Jeanne est originaire d’une petite localité de la commune de Jérémie. La jeune fille de 18 ans s’est vu séparer de la maison familiale à l’âge de sept ans. Ses parents de conditions modestes l’ont envoyé chez sa marraine résidant au Centre-ville de Jérémie. Une manière pour lui assurer une meilleure enfance et une bonne éducation.
Le drame
Jeanne vit sous le toit de sa marraine. Un soir, l’adolescente, restée seule avec un fils de cette dernière, connait un drame. Avec des mots brisés, elle retrace la mésaventure de cette nuit. « Ma marraine était montée à Port-au-Prince pour passer un ou deux jours. Elle m’avait laissée seule à la maison avec son garçon. Le soir de son départ, je dormais quand j’ai senti un poids sur mon corps. Je me suis réveillée en sursaut. C’était le fils de ma marraine. Il m’a menacée de mort. Il m’a ordonné de ne pas crier. Il s’est abusé de moi », confie t-elle avec ce visage triste qui souligne la cicatrice indélébile de son existence.
Aucun suivi médical
Jeanne, comme beaucoup de ces jeunes filles victimes de viol, n’a pas eu recours à un suivi médical immédiat. « Je n’avais personne à qui m’adresser. J’attendais le retour de ma marraine pour lui expliquer ce qui s’était passé. Lorsque ma marraine est revenue, je lui ai tout raconté. À ma grande déception, elle m’a demandé de faire silence ; de ne rien dire à mes parents. Ce que j’ai fini par faire », regrette-t-elle aujourd’hui.

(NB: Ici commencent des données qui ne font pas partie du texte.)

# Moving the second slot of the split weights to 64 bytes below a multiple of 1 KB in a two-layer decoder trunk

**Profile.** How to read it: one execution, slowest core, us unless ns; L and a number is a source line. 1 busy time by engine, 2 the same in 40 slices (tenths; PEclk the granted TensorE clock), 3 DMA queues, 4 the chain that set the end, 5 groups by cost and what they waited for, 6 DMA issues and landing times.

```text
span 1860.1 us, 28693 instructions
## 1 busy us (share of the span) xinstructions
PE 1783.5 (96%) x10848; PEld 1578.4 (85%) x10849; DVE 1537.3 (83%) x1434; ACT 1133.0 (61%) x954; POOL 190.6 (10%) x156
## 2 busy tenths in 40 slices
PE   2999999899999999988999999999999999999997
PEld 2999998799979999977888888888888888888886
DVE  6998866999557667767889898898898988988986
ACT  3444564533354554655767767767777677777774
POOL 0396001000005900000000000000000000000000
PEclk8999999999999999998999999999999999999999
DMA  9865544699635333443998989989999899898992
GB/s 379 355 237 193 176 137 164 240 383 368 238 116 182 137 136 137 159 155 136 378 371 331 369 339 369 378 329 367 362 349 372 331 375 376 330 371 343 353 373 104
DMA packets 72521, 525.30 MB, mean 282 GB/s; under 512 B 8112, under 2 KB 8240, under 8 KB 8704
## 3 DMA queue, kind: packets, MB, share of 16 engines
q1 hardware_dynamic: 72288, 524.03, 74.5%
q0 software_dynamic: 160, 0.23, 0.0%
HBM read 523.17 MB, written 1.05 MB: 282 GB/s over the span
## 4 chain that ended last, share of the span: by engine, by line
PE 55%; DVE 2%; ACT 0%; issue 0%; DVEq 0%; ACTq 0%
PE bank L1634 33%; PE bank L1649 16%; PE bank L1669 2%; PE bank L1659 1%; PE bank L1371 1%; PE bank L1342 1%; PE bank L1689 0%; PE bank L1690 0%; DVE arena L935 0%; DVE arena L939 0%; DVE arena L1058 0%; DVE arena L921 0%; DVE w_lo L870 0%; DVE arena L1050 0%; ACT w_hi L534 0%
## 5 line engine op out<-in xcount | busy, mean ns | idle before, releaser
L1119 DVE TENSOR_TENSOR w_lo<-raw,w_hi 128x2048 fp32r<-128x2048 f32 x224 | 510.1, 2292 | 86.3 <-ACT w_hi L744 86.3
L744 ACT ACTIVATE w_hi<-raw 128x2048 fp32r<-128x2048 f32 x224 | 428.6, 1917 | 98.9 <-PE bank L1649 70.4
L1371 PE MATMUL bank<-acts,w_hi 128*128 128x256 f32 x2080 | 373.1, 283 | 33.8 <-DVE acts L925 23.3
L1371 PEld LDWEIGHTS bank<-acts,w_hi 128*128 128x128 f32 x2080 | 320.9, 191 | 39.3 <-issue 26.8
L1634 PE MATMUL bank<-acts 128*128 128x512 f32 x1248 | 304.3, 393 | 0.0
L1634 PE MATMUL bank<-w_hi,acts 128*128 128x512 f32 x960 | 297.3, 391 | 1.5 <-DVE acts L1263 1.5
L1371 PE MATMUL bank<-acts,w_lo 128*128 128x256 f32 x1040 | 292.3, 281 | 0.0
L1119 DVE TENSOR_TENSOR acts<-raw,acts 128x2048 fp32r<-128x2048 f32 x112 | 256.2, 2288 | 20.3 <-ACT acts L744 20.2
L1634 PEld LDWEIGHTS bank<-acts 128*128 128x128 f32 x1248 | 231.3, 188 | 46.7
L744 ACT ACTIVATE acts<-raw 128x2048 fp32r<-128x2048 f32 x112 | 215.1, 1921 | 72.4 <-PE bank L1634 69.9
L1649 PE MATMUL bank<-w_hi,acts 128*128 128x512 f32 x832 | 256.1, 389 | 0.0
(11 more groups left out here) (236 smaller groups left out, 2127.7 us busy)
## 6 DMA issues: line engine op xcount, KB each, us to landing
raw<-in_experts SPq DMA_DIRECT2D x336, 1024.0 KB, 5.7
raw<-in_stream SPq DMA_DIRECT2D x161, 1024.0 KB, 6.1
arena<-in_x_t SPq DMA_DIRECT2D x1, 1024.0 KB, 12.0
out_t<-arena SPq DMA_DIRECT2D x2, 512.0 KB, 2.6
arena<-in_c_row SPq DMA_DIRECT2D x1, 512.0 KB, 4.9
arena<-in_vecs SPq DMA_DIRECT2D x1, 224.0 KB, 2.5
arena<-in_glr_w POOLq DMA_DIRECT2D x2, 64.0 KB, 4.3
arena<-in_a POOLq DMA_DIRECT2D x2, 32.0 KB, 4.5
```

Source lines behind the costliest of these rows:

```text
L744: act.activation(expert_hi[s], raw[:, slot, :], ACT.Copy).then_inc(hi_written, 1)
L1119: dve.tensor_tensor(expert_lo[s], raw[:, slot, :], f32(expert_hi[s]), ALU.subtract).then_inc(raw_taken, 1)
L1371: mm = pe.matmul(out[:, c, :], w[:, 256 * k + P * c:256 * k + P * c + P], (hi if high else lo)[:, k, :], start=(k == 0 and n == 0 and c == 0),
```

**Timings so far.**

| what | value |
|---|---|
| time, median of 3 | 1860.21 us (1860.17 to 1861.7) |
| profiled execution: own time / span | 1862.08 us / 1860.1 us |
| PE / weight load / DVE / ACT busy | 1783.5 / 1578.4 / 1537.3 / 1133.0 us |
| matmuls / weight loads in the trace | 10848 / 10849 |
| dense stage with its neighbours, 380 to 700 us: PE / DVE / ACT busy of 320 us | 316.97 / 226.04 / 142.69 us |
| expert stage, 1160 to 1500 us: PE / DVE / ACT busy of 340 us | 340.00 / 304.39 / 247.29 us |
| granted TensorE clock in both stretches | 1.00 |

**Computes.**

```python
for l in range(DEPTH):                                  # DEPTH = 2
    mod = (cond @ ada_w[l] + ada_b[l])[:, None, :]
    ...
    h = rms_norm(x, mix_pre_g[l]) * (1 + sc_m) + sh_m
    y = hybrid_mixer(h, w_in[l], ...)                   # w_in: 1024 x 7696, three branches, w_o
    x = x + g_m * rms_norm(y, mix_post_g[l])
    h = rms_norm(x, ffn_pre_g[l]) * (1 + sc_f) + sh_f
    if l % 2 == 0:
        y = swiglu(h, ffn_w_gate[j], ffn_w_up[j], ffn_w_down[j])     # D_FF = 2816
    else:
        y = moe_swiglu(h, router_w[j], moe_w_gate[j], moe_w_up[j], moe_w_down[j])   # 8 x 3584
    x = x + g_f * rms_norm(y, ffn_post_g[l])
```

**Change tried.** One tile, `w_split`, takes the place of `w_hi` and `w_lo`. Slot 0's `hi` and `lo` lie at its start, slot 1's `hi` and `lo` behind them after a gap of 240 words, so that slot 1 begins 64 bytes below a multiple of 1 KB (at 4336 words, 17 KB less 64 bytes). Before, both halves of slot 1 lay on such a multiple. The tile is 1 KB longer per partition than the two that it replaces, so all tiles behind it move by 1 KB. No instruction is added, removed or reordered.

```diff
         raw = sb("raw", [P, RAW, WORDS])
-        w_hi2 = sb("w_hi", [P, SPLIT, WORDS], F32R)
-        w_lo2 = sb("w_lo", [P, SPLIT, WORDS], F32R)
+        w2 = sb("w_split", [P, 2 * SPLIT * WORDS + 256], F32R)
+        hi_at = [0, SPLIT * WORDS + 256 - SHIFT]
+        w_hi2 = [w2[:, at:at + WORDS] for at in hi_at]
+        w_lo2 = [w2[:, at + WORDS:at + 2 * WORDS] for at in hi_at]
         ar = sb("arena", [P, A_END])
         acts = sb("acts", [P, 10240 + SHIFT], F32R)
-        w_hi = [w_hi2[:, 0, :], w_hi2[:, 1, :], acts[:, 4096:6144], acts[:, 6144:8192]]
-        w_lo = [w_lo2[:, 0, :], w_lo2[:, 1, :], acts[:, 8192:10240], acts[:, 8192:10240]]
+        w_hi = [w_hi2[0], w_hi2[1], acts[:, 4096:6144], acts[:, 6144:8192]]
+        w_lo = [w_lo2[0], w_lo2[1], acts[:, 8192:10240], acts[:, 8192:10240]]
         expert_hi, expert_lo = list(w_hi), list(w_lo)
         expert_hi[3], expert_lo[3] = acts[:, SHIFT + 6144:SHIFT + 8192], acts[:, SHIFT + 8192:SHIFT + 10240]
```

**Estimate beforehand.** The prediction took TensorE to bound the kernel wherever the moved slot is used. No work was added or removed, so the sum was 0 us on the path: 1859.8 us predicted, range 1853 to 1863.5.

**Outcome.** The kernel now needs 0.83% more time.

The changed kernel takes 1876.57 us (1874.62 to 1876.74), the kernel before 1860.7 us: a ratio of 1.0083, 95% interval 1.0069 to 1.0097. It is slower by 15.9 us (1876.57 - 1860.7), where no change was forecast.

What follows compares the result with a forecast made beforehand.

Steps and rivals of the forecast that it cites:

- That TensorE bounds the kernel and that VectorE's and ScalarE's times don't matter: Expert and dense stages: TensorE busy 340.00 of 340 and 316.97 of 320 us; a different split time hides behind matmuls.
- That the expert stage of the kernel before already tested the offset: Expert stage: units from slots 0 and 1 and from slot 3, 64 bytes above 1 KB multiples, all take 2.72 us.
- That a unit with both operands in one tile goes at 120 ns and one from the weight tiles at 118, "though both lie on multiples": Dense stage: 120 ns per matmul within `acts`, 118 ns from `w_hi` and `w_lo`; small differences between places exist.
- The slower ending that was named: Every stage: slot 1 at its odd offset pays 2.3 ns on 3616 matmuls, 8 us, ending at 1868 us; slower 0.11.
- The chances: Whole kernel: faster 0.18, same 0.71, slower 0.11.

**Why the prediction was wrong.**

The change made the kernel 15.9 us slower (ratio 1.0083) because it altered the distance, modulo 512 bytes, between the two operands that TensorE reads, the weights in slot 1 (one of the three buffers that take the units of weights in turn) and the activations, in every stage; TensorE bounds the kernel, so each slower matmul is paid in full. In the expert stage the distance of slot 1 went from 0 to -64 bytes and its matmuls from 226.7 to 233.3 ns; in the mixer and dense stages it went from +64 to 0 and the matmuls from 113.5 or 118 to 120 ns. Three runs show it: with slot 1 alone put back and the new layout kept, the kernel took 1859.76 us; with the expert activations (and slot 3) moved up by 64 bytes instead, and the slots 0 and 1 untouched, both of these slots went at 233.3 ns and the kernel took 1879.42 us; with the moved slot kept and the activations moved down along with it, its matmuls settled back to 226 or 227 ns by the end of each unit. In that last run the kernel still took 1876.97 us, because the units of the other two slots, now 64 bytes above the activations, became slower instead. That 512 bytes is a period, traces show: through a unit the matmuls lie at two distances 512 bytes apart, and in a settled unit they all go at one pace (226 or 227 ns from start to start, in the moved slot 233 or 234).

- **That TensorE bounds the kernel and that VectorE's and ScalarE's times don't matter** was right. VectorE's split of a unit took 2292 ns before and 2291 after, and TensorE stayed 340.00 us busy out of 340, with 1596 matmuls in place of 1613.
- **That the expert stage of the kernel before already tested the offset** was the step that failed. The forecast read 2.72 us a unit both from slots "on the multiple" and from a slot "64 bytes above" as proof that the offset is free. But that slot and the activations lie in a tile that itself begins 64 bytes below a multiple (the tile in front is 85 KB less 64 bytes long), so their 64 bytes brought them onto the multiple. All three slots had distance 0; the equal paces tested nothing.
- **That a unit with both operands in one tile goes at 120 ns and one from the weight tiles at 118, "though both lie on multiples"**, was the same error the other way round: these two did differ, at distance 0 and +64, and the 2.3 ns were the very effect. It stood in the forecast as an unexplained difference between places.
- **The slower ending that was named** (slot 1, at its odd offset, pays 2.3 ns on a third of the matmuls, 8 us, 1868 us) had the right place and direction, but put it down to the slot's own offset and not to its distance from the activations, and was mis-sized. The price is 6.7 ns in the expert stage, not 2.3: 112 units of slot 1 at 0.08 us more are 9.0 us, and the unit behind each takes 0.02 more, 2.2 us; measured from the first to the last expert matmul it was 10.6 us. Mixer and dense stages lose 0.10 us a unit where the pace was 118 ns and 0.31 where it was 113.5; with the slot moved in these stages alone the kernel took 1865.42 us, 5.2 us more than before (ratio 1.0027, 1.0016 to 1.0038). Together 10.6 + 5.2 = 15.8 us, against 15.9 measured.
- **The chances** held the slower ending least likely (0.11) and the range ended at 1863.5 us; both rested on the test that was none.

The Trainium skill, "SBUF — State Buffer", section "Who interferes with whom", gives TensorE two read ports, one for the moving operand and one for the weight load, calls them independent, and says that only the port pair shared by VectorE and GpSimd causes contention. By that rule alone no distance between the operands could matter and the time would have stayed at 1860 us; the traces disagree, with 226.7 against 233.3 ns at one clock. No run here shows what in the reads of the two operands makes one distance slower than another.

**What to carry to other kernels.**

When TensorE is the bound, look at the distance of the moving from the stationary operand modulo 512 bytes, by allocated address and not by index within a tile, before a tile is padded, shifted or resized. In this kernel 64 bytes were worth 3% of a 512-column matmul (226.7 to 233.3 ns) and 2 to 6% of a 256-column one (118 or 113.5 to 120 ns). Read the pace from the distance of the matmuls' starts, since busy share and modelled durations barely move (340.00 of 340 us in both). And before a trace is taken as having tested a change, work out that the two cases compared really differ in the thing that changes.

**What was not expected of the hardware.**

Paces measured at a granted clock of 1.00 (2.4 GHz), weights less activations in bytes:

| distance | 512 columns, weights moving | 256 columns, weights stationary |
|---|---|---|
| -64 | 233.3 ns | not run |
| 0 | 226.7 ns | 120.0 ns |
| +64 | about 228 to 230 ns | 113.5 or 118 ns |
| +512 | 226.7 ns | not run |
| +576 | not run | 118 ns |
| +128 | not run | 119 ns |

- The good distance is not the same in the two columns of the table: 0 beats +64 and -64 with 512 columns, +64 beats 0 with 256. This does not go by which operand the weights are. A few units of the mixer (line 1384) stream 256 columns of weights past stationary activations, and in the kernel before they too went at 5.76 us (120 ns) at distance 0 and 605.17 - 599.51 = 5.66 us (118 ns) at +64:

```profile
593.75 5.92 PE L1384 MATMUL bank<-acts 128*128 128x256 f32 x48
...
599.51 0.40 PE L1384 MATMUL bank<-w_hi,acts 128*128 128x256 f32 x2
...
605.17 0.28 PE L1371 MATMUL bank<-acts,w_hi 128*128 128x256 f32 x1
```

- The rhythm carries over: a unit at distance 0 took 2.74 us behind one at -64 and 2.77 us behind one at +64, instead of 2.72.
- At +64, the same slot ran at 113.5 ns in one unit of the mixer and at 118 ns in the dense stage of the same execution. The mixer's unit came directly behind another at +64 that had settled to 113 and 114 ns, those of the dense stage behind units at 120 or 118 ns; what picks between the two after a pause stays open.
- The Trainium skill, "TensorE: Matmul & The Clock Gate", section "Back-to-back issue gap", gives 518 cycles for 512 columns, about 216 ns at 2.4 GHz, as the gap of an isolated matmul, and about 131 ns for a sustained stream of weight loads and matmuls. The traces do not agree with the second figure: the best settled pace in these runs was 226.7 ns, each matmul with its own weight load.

Toute femme ayant subi un viol doit se rendre chez un medecin dans les 72 heures qui suivent l’acte pour recevoir des soins appropriés comme la prophylaxie post-exposition. Un moyen pour se protéger contre des maladies sexuellement transmissibles notamment le VIH/ Sida ou d’une grossesse indésirable. Jeanne n’a pas pu bénéficier de ses soins à temps. Un mois après l’acte, les séquelles commencent à faire surface. « Un mois s’était écoulé depuis et je n’ai pas vu mes règles. Je l’ai signalé à ma marraine. Elle a acheté un test de grossesse et me l’a fait faire. Le test était positif. J’étais effectivement enceinte. Ensuite, elle a fait bouilli un thé et me l’a donnée à boire. Puis, elle m’a demandé de retourner chez moi. Je n’ai pas bu le thé et j’ai refusé de partir sans que mes parents soient au courant. » Ces souvenirs remontent à la mémoire de Jeanne.
Pas de justice
Nombreux sont ces victimes de viols qui se referment sur elles-mêmes, ruminant ce moment maudit où ils ont été la proie d’un prédateur. Elles se terrent dans un lourd silence à porter sur les épaules alors que les bourreaux, la conscience légère, circulent librement et calculent d’autres coups.
Pour Jeanne, comme pour tant d’autres victimes, il n’y a pas de justice dans un pays où le service public de la justice n’assure pas sa fonction. Un proche de la victime au eu ces mots : « La justice semble ne pas trop s’intéresser au cas de Jeanne. D’ailleurs, la marraine nous avait offert une partie de ses terres en guise de dédommagement. Une promesse qu’elle n’a pas tenue. Les papiers qu’elle nous avait donnés étaient tous falsifiés ». Et de poursuivre : « Elle ne peut pas apprendre correctement à l’école. Elle pleure de temps à autre. Nous comptons aller voir un psychologue avec elle ».
Deux ans après ce viol, cet instant s’est cristallisé dans la mémoire de Jeanne. Le passé n’est pas si passé. Elle revit le film de ce viol dans ses nuits blanches.